Recorded data:
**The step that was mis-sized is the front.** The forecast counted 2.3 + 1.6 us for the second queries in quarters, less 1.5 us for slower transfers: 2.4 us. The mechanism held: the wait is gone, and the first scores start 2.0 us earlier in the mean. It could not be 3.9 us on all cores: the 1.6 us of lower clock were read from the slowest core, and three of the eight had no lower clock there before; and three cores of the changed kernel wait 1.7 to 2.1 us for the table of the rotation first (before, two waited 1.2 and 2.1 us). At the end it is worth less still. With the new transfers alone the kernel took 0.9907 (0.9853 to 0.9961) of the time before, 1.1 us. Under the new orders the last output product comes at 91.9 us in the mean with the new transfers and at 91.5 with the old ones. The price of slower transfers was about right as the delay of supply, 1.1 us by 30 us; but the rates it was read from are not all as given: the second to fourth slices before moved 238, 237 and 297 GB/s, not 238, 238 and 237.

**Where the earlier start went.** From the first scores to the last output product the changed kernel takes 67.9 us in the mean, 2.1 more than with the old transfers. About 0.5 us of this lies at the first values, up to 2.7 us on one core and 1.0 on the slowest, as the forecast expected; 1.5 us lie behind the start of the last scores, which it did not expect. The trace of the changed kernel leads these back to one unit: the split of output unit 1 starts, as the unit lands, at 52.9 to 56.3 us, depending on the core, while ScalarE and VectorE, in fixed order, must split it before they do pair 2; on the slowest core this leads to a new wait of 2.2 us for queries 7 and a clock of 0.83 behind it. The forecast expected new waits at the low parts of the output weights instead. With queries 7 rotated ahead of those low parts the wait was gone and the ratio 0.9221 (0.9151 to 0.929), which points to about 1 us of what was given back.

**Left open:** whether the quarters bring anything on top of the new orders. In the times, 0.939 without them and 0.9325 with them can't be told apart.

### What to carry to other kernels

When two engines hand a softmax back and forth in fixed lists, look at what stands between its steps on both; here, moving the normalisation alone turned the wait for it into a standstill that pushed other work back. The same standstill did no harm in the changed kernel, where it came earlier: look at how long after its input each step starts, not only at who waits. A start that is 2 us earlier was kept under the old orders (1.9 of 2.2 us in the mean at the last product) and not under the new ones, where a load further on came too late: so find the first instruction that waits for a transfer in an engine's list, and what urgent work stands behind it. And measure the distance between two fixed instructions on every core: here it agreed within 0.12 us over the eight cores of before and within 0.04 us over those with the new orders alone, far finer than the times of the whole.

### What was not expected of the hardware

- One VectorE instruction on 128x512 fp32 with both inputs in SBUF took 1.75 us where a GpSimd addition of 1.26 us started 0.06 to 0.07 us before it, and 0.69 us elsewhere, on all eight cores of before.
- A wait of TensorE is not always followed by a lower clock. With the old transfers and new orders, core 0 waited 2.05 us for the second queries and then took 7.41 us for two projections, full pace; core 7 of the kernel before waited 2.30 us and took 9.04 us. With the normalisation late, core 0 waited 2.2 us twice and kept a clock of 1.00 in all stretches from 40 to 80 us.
---
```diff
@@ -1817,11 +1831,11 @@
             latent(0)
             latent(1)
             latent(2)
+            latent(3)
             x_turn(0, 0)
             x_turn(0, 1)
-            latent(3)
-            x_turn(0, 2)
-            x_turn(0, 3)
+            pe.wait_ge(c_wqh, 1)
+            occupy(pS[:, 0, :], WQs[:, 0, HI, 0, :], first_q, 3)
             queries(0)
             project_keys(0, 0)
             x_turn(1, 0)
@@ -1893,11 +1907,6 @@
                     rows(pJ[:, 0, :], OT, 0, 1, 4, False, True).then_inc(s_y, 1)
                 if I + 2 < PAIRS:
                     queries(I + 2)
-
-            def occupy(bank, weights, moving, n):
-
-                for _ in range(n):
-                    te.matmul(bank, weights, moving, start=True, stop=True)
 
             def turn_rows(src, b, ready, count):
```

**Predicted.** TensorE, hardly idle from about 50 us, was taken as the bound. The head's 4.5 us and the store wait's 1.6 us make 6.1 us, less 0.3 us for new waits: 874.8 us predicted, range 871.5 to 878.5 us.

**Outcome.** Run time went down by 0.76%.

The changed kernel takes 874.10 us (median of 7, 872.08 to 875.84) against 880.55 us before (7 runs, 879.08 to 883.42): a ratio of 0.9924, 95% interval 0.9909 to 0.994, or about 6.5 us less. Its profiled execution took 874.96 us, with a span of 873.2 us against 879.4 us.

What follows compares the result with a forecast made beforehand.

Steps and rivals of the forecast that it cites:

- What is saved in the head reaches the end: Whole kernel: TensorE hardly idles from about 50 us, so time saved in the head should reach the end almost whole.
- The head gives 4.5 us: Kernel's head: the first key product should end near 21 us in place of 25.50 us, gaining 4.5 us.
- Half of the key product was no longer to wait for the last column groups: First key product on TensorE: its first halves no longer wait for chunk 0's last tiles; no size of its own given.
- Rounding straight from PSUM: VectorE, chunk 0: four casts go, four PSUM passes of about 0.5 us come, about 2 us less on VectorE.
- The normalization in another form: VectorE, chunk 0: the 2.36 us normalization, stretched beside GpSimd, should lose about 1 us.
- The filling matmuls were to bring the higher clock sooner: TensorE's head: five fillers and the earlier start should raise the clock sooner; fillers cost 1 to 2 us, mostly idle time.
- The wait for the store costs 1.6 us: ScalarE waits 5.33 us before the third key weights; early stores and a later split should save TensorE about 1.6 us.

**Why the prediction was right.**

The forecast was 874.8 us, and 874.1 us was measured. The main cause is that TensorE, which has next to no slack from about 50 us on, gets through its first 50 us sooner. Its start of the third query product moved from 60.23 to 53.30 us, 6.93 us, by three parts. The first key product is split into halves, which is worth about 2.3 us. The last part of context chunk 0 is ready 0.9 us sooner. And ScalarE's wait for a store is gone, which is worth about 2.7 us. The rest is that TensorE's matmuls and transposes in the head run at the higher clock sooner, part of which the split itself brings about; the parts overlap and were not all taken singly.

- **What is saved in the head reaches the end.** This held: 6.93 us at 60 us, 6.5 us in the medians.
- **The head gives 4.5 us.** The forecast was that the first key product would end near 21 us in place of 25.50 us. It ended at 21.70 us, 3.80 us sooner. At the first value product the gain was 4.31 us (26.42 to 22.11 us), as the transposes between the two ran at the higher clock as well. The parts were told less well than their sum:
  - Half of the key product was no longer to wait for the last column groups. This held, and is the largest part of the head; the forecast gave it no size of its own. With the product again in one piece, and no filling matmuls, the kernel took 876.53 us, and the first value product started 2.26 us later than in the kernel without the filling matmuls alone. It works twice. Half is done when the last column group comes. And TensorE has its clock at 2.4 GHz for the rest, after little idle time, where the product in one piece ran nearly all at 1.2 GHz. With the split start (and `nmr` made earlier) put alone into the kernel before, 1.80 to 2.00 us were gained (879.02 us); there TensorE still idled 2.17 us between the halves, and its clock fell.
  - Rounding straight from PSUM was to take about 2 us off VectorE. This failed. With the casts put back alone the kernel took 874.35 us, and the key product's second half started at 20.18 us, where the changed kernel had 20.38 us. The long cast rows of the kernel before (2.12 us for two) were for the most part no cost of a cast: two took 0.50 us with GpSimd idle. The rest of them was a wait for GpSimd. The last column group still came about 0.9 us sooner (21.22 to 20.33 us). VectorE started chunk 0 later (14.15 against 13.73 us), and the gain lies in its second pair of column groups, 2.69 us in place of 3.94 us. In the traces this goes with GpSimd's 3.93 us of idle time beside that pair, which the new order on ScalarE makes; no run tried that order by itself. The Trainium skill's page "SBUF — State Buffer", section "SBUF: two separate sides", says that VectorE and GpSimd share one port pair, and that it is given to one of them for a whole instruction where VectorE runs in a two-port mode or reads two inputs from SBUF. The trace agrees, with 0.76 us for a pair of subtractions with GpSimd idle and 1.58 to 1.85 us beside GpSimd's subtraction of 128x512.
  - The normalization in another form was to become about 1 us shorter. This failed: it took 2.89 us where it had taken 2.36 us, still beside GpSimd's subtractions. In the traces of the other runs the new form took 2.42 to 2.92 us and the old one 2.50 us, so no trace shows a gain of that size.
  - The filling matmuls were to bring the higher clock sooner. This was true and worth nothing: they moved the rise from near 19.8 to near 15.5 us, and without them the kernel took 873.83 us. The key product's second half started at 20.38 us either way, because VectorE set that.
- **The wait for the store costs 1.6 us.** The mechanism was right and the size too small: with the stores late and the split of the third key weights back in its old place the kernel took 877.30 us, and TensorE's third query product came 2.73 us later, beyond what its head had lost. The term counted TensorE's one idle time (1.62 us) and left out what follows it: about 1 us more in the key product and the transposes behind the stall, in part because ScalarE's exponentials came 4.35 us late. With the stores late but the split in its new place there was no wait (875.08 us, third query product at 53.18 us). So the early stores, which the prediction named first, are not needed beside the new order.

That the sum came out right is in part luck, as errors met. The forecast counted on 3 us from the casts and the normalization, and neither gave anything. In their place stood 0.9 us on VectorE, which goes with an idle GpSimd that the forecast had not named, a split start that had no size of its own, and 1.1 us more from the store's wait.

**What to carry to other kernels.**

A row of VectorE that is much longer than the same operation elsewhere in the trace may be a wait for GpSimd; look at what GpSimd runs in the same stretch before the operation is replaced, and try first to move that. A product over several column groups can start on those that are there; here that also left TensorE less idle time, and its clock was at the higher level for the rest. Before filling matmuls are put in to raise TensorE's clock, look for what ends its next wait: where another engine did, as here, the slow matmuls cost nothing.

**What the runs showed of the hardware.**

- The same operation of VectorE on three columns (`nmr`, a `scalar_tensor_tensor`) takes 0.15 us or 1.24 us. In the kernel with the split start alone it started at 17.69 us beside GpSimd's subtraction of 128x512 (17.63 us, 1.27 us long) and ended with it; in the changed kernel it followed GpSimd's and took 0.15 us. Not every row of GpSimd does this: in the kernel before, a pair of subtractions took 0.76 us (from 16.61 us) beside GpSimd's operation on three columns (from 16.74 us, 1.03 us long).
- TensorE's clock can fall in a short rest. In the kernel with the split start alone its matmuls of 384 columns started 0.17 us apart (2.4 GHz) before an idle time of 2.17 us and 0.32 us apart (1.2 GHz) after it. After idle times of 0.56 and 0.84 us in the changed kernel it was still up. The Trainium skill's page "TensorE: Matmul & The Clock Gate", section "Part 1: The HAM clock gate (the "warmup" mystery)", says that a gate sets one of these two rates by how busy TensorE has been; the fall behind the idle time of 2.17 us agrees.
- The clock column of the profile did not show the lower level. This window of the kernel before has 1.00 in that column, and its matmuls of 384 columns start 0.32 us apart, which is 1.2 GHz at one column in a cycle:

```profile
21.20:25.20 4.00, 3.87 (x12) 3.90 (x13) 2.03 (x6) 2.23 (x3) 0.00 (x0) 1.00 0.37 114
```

What you have to do: In the entries above, find each line that includes the string "reaches" and copy it.

Solution:
- What is saved in the head reaches the end: Whole kernel: TensorE hardly idles from about 50 us, so time saved in the head should reach the end almost whole.
- **What is saved in the head reaches the end.** This held: 6.93 us at 60 us, 6.5 us in the medians.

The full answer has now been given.